I do find it weird that in naval combat characters are still surprised when an enemy fleet pops out of a pirate point.
The concept of a pirate point (IIRC) is derived from the gravity of planets (and other objects) shifting due to ya know drift and rotations around the sun and whatnot. This opens up windows of time where you can jump in and not be ripped apart, or smash into a planet.
Well I mean we can calculate rotations of planets around the sun in today’s technology and I’m pretty sure they were able to do it a long time ago as well. So imagine in the year 3152 (1,000 plus years!) we would have had a LOT of date to extrapolate on how the planets move and therefore ‘seasonal’ pirate points based on that could ‘theoretically’ be VERY easy to calculate.
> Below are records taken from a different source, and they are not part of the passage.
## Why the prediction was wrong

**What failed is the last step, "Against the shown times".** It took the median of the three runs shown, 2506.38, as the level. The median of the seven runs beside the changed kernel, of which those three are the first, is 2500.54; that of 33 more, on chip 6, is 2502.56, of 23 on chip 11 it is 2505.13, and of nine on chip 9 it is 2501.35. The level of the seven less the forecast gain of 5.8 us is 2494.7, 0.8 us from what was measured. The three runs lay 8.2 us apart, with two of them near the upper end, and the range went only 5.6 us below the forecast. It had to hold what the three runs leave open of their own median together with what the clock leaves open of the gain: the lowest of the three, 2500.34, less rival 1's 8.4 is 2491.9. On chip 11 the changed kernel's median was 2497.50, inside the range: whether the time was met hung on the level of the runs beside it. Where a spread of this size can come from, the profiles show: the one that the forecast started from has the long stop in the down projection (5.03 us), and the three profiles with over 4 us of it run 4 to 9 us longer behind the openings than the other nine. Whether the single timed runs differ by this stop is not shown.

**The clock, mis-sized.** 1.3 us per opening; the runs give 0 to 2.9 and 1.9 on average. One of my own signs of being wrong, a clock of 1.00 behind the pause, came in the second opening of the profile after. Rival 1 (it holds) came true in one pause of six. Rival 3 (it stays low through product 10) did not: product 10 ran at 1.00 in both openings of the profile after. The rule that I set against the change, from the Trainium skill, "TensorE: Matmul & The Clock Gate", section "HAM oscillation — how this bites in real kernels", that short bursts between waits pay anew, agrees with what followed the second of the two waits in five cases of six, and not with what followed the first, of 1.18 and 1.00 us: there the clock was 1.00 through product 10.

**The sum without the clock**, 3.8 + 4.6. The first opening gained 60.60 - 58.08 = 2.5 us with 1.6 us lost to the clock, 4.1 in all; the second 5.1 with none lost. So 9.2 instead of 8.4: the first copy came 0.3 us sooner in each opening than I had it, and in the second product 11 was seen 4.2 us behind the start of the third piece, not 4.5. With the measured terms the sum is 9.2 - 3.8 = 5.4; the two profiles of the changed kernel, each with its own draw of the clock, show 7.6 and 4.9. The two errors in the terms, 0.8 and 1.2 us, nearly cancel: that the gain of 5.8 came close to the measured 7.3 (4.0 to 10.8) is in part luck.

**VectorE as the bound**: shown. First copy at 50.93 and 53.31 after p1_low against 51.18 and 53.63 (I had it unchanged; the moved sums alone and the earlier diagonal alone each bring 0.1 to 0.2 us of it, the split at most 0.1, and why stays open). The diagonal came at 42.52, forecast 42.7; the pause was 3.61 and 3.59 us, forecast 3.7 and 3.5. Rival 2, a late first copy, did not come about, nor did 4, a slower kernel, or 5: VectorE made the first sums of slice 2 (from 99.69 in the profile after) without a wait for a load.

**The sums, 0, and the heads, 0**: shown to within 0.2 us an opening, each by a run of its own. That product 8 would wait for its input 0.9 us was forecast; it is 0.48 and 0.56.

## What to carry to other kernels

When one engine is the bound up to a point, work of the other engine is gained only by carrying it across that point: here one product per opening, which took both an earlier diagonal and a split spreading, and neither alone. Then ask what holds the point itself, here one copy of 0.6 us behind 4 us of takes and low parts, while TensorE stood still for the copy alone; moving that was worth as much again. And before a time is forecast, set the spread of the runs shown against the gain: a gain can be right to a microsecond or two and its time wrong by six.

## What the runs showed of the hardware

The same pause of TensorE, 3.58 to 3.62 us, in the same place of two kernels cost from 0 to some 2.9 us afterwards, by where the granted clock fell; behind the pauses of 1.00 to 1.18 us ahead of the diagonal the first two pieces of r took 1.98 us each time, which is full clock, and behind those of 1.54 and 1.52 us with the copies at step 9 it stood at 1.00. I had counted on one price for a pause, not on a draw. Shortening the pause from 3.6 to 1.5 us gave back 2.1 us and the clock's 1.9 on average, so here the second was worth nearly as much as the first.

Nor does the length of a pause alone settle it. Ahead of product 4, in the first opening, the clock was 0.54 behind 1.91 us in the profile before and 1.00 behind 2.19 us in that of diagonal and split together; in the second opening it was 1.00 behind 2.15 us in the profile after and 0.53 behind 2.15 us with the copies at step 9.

Obviously not everyone would be perfect but you would assume that large interstellar empires would keep lists of these points around their most important worlds to protect them and at least have a satellite or two aimed in that direction (along with a gun or two). ESPECIALLY worlds settled early in BT History.
ANYWAYS in regards to the original topic: fleet recon in 2776 versus 3152 is obviously different based on available technology and craft. The SLDF could afford to recon with a light Warship squadron or half a dozen Bug surveillance vessels while Alaric Ward can recon with Jumpships or Sea Fox intel. HPG’s obviously help with instant communication but in a time frame like the FedCom Civil War you have to be wary of ComStar (even if they claim they are neutral). A good example of real time intel is the First Succession War and the Battle of Cholame where the Fed Suns had HPG’s on their command ships and they were able to change orders before half the fleet jumped.
Just my two cents
remember these large INTERSTELLAR empires contain large COMMERCIAL empires-for whom, short-cuts in routing and delivery would be valuable enough that even if the central government wasn't keeping the record, it's worth the investment to do so for the private sector.
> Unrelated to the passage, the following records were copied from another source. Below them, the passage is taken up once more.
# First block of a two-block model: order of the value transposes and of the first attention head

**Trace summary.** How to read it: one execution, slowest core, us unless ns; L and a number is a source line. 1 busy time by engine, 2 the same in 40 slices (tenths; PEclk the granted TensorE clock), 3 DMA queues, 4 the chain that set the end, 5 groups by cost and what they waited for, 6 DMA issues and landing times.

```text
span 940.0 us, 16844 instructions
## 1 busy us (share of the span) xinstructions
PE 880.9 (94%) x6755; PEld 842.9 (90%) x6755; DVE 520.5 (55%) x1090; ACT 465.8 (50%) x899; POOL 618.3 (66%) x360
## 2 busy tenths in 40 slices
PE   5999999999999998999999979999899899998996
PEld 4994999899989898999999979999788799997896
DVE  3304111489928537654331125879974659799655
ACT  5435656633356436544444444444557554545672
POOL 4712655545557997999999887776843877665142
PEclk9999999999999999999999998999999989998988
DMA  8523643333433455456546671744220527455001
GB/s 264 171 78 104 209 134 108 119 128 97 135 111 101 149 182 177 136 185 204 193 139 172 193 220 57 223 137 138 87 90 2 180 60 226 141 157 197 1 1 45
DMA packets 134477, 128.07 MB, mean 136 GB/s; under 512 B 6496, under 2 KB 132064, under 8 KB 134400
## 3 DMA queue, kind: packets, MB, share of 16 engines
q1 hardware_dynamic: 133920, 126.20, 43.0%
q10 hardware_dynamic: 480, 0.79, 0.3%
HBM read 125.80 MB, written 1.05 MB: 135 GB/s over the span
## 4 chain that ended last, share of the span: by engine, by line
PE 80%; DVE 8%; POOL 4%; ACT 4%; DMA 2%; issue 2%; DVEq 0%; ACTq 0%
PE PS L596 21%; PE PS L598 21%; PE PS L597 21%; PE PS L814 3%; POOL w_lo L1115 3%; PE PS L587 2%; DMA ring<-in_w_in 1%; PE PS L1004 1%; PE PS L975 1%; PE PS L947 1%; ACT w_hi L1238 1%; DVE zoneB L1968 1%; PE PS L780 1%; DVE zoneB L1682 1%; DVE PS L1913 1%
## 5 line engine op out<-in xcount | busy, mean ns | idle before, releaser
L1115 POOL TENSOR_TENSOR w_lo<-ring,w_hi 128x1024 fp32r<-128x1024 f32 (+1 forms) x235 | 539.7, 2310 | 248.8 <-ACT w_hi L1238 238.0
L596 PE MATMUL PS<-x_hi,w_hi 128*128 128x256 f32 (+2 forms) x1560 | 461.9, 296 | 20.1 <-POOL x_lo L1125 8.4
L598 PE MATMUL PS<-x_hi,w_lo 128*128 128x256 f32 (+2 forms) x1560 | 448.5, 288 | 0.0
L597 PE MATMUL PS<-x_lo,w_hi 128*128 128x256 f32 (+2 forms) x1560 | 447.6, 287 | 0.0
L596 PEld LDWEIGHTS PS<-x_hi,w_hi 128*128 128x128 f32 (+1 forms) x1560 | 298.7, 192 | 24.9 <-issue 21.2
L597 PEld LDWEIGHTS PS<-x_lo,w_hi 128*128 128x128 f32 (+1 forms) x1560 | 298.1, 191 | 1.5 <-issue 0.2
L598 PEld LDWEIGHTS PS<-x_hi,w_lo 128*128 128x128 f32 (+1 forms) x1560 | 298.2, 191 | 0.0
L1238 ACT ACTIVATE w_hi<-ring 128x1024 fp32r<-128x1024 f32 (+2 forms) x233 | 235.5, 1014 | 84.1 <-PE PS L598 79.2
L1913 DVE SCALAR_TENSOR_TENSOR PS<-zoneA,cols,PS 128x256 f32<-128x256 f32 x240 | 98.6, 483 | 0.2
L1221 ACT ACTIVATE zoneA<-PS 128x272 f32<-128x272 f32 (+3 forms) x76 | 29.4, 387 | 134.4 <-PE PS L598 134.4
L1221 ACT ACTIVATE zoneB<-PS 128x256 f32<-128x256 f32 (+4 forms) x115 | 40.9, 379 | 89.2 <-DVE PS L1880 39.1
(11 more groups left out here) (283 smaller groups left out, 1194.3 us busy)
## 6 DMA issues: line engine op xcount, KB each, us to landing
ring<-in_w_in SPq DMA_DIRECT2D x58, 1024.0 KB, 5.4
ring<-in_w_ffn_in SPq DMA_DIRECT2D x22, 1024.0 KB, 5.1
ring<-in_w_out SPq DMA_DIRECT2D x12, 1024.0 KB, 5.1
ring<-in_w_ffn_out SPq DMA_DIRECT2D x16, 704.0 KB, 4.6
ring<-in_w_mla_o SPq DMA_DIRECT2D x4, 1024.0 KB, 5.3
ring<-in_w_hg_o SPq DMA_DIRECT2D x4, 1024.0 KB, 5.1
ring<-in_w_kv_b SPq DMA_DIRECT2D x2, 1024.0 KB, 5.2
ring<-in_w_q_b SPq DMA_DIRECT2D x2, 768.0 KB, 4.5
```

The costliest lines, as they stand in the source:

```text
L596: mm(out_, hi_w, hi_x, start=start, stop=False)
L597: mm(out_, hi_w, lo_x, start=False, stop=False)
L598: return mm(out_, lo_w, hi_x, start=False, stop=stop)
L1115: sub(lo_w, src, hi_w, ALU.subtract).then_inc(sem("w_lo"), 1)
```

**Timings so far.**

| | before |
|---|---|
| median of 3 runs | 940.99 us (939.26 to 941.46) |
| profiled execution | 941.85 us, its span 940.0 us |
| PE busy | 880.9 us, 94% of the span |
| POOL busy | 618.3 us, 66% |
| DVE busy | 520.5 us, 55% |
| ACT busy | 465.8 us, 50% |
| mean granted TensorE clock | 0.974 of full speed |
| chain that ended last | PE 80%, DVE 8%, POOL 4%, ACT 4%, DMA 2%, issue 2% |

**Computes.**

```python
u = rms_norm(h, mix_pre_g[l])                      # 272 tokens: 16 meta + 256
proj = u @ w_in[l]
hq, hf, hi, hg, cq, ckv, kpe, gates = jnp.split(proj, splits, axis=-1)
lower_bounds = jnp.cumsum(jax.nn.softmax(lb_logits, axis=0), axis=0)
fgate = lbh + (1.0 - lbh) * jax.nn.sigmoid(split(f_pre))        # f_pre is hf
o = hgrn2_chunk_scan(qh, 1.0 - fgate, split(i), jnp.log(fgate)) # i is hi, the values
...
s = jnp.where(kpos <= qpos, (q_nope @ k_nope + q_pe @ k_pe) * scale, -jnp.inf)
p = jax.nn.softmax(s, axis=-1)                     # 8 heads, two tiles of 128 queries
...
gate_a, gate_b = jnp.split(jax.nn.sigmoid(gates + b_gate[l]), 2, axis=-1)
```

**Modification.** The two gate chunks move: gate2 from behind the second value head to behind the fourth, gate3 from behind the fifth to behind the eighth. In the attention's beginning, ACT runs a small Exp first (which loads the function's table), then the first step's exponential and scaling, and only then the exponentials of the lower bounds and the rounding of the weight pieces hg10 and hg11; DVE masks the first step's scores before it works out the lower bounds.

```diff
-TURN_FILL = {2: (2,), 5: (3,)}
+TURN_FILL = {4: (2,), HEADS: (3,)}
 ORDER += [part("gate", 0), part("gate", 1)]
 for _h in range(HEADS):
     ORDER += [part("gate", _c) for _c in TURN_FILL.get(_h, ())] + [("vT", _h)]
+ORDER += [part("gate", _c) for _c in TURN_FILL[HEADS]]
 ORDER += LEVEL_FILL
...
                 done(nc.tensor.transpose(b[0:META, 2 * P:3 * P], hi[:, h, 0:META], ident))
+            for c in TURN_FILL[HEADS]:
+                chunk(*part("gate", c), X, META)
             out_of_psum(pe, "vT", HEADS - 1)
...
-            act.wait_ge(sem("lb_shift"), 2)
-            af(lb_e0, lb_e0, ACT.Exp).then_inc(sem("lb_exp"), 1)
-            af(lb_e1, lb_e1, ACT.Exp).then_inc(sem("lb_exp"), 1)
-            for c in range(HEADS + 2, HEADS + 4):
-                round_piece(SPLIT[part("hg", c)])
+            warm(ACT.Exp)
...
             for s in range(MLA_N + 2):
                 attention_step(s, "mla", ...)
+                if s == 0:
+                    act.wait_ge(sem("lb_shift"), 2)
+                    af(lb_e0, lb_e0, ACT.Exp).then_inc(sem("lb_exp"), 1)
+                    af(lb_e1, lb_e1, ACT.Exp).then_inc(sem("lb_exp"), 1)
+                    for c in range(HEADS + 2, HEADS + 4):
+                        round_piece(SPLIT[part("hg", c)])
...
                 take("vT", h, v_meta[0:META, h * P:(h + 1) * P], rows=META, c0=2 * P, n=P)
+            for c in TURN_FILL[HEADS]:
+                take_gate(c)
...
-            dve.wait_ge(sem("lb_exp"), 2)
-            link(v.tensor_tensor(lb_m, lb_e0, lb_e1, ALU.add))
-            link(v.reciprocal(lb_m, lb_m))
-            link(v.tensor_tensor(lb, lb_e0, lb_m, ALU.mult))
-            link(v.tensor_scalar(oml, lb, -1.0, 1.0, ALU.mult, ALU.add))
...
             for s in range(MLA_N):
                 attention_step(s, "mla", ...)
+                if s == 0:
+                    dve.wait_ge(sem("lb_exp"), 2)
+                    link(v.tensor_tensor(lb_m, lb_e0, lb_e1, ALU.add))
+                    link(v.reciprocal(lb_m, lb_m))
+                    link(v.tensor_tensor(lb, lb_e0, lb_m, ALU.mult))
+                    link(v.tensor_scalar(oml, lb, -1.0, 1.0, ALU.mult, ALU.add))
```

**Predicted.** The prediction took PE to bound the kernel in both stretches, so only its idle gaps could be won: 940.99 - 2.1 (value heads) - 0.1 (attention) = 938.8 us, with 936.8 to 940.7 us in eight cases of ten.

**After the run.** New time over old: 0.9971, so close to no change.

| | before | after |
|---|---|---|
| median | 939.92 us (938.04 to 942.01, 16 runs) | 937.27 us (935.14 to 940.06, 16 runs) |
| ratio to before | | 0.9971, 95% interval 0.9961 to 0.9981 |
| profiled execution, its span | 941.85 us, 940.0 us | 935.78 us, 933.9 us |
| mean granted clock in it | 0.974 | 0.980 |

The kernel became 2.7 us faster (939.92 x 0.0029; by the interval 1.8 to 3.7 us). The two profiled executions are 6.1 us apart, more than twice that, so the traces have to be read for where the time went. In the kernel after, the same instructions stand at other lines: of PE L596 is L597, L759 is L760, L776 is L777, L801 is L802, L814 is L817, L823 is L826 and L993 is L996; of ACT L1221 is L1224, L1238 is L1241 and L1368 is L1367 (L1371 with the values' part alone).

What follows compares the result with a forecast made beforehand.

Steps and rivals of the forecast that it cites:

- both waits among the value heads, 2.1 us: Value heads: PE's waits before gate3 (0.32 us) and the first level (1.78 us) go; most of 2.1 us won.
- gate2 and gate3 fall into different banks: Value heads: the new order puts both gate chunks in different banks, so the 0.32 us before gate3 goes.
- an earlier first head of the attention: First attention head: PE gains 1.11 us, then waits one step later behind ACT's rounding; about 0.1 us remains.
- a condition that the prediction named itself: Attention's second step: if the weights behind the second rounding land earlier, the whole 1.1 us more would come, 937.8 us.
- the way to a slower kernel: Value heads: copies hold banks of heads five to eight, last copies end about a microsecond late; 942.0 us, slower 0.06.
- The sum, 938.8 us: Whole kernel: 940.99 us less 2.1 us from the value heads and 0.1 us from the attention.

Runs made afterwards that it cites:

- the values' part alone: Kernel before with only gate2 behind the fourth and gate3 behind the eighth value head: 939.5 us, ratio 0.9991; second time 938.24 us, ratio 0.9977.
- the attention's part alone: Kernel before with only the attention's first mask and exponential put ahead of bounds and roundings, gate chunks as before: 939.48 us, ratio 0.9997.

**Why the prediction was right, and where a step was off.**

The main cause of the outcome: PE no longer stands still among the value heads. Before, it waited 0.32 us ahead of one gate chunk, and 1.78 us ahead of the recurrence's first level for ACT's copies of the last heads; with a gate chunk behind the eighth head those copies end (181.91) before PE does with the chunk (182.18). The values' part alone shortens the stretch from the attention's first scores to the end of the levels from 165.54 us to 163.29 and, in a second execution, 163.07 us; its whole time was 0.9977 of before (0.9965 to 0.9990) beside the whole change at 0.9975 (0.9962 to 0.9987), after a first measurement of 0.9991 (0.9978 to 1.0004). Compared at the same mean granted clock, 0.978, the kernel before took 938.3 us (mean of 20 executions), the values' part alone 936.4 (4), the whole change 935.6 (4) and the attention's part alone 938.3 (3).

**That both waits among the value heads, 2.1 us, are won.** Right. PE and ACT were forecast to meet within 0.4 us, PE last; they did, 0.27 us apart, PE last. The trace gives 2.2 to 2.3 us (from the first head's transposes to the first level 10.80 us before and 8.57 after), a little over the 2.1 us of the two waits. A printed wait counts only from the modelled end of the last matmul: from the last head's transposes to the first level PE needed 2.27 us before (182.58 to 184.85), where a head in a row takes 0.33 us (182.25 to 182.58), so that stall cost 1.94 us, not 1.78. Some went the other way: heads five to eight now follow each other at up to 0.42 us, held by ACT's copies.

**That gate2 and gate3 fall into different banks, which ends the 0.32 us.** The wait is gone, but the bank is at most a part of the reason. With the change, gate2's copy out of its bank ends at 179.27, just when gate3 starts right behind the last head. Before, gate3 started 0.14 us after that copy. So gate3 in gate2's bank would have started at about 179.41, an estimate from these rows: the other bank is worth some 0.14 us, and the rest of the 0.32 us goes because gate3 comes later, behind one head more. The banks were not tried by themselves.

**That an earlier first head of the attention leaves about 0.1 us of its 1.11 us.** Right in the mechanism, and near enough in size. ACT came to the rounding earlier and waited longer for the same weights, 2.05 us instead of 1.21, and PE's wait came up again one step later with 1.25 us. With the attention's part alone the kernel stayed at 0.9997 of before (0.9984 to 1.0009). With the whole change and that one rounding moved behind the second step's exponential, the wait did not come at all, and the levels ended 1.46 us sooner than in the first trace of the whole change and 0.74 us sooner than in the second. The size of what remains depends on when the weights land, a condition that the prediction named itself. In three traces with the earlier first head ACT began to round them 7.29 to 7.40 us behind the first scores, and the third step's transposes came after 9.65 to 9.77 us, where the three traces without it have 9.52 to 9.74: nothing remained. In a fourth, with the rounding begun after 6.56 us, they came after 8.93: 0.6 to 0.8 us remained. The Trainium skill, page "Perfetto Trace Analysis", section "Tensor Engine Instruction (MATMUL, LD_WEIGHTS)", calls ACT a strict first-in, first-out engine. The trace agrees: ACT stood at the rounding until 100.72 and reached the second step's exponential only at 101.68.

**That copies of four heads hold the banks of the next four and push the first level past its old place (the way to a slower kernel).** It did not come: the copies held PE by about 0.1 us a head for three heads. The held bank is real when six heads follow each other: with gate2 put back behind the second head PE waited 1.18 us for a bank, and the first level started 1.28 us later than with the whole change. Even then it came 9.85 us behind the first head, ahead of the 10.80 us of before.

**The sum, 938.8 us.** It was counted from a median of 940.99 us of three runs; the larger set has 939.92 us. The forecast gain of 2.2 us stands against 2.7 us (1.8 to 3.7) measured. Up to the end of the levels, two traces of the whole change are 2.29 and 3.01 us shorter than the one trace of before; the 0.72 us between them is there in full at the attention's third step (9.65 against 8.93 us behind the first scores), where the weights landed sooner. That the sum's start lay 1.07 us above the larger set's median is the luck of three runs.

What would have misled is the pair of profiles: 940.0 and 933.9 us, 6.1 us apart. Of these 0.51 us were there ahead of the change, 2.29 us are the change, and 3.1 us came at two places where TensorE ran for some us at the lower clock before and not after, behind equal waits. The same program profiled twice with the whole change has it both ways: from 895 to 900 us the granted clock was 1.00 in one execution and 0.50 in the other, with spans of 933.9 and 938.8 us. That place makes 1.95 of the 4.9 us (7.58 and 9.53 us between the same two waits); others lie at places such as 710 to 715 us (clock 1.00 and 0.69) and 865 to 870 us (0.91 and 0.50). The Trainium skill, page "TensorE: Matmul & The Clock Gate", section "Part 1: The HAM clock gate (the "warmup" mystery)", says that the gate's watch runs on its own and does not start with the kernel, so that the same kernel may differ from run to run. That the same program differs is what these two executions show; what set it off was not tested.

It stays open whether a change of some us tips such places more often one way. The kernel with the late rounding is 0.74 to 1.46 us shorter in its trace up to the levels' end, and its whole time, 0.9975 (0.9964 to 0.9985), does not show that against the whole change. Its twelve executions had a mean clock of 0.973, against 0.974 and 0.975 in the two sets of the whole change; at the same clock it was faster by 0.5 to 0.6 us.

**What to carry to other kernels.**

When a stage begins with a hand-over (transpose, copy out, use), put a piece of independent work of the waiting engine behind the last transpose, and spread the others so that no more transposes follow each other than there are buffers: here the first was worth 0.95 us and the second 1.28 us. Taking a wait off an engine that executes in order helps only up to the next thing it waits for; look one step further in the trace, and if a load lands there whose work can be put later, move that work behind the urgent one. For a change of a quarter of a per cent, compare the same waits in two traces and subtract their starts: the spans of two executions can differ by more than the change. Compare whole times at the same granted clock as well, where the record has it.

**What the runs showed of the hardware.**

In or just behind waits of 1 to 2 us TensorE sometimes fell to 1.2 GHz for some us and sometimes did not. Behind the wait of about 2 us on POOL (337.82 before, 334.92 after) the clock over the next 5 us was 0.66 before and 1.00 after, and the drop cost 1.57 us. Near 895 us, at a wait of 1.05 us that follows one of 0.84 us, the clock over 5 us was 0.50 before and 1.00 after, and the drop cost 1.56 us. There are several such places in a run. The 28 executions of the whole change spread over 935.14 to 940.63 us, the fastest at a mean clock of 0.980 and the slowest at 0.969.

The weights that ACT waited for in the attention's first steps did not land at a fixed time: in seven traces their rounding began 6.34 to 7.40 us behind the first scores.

The money, after all, isn't made by what you're HOLDING in your hold, it's made at two points:
1. where the goods are loaded on
2. where the goods are off-loaded.
the faster you can get goods from 1, to 2, the more money you're going to make, all other factors being equal. Especially if you're also reducing fuel and consumable usage, because merchies have to
pay for all that stuff out of pocket.
Reliable 'tide tables' for your major shipping hubs ends up being worth a LOT-enough that even if the government didn't think the idea's good, (for whatever reasons) the shipping associations, merchant captains, and their corporate clients WOULD pay for that. Cutting a two week transit at one gee down to a few hours is worth BIG MONEY.